For three decades, Vanderperre has photographed for editorials in AnOther Magazine, Dust, iD, Perfect, Vogue and W Magazine and campaigns for fashion houses such as Jil Sander, Calvin Klein, Dior and Prada. A selection of his work forms a personal story in which the photographer takes visitors through his passions and obsessions. He shares the common thread – a fascination with youth and subculture – with his partner Olivier Rizzo and Raf Simons. Their years of collaboration and mutual trust – unique in the fashion world – are part of this story. It is also the first time that MoMu is organizing a photo exhibition. Fashion photography was not initially created to end up on museum walls, but intended for reports and campaigns by brands.

Never change a winning team

It was not a classic retrospective – Vanderperre has not yet been photographed – nor a chronological arrangement or classic museum exhibition. The exhibition opens with an image from 2010, made in the drawing room of the Academy of Fine Arts Antwerp, where Vanderperre met Olivier Rizzo in 1989. This is followed by a wall of portraits from a series of zines that he made together with Rizzo as a tribute to the models. They show them unadorned, natural and pure.

Then we arrive at the photo that started it all: a campaign photo for Raf Simons from 1991, styled by Olivier, with a painted Mickey Mouse on the model’s face by make-up artist Peter Philips. The image arose spontaneously and was part of a dummy. It was never widely published, the internet did not exist yet. Yet it took on a life of its own and gave the three an international audience: “Why do I keep working with Raf and Olivier and choosing from the same pool of models? Because we provoke each other to the extreme. We owe it to each other to reinvent and surpass ourselves. To take a better photo than the best we have taken so far,” Vanderperre explains later.

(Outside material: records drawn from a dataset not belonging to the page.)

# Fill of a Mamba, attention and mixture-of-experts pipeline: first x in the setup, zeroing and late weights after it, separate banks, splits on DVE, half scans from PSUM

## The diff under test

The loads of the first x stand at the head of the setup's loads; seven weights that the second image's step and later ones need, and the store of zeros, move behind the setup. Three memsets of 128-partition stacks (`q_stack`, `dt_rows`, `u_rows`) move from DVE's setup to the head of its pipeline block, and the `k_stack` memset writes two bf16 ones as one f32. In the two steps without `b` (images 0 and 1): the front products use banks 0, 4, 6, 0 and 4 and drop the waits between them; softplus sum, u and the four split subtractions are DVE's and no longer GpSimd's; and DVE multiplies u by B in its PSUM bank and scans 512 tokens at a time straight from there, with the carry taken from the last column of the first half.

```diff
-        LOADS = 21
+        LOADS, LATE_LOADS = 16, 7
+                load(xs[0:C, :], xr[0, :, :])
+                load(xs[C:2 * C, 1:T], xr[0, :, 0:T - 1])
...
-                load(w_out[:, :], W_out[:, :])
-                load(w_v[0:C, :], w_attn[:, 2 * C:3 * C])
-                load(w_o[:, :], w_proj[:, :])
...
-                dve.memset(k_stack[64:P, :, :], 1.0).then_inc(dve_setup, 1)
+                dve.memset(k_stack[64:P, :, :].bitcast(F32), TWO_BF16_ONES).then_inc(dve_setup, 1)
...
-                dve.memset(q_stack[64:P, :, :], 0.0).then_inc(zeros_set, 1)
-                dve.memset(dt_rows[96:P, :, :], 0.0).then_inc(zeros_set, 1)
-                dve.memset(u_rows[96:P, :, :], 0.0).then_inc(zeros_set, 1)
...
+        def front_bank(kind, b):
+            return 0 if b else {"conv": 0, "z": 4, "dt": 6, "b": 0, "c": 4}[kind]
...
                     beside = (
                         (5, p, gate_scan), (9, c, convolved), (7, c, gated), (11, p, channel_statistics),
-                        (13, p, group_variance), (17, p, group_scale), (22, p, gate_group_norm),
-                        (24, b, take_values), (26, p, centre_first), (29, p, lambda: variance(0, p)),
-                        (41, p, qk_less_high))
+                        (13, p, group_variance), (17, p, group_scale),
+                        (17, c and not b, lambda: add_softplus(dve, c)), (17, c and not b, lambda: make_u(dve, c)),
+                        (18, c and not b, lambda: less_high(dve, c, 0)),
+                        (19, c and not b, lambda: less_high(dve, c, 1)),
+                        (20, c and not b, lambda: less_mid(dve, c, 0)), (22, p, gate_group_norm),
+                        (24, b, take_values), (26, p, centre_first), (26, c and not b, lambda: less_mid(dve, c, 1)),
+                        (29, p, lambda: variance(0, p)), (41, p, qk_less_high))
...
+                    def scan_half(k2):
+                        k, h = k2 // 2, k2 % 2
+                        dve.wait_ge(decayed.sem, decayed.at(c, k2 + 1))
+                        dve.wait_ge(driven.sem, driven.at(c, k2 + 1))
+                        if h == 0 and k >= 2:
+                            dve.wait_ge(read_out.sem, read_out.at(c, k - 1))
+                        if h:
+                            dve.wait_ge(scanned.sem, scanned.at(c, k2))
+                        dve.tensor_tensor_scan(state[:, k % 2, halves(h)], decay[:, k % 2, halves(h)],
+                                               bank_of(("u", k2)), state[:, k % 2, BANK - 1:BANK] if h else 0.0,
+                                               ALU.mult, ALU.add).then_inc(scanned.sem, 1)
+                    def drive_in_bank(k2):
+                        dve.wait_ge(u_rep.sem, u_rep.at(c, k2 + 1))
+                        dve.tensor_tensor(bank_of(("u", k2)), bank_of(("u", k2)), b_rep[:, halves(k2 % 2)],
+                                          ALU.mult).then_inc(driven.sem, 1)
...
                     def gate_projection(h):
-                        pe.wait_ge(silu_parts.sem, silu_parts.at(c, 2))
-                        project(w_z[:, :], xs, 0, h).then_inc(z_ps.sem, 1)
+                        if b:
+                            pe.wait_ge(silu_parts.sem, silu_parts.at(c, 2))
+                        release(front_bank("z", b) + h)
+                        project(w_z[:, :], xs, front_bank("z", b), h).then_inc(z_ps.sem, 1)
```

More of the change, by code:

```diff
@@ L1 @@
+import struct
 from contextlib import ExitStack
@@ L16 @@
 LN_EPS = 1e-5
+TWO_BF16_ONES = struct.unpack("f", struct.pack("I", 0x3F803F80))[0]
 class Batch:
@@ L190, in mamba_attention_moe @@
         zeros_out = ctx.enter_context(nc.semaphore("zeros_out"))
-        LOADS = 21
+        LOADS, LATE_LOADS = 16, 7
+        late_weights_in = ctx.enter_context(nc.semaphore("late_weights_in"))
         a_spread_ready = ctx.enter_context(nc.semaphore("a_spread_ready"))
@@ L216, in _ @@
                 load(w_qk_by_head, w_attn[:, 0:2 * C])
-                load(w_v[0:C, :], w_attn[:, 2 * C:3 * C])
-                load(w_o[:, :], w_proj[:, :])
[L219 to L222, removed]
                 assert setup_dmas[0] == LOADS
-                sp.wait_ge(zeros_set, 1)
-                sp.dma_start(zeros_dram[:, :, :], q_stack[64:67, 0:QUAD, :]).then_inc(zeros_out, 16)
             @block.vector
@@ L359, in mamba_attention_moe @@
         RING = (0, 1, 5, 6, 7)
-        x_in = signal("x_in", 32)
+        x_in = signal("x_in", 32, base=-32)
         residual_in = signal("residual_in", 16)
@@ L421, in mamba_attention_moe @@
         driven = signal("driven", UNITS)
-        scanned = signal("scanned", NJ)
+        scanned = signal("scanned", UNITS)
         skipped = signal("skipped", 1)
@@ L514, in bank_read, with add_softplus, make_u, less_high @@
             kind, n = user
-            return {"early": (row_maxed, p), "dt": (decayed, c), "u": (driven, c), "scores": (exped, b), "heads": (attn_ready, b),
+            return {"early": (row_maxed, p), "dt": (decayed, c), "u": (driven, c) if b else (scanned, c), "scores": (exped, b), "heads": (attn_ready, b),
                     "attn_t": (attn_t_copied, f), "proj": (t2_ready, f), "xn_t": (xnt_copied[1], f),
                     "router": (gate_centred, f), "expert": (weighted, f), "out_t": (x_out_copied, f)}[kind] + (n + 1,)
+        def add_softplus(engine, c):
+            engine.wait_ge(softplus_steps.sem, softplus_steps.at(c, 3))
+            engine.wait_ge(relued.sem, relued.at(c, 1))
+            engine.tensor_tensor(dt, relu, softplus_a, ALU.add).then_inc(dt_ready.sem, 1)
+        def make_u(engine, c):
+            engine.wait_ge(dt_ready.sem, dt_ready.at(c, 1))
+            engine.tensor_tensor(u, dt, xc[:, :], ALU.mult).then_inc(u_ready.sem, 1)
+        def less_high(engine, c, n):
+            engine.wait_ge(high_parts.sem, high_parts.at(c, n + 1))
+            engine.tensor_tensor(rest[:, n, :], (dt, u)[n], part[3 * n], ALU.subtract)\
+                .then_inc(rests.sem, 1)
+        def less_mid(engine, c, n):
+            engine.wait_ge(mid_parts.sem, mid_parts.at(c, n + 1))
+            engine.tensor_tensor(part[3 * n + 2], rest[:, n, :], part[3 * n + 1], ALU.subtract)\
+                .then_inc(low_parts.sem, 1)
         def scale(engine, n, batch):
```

Text continues below the images.

Robbie, V, #0, 1999, model: Robbie Snelders Credits: Willy Vanderperre (via MoMu)
Daan, Dust #16, 2020, Daan Duez Credits: Willy Vanderperre (via Momu)

Caravaggio and Depeche Mode

Not only Mickey Mouse, Snow White also appears, as does the recurring Americana theme, a tribute to the hustler or Hitchcockian images in which Vanderperre started working with a flash for the first time. Images that unite Caravaggio with performance art or testify to his obsession with horror and Halloween. But also photos of young people in his often photographed Antwerp city park near his home. By hanging certain photos together, they take on a new meaning in this exhibition. Even the controversy surrounding Raf Simons’ Riot collection (AW01-02) is discussed: the parade with veiled rebellious teenagers was suddenly perceived very differently due to the 9-11 attacks.

The hall of celebrity portraits starts with Dave Gagan, Vanderperre’s ultimate idol when it comes to music. He also adds that playing Depeche Mode is part of the ritual for every shoot, it is a way to bring peace to the team and get into work mode. The celebrities Vanderperre captures must be able to inspire him. By their physical appearance or their personality, just like his models that he places on a pedestal: “You have to create a beautiful image together. It is better to do this with someone you feel strongly about or who fascinates you. They have to trigger me in some way.”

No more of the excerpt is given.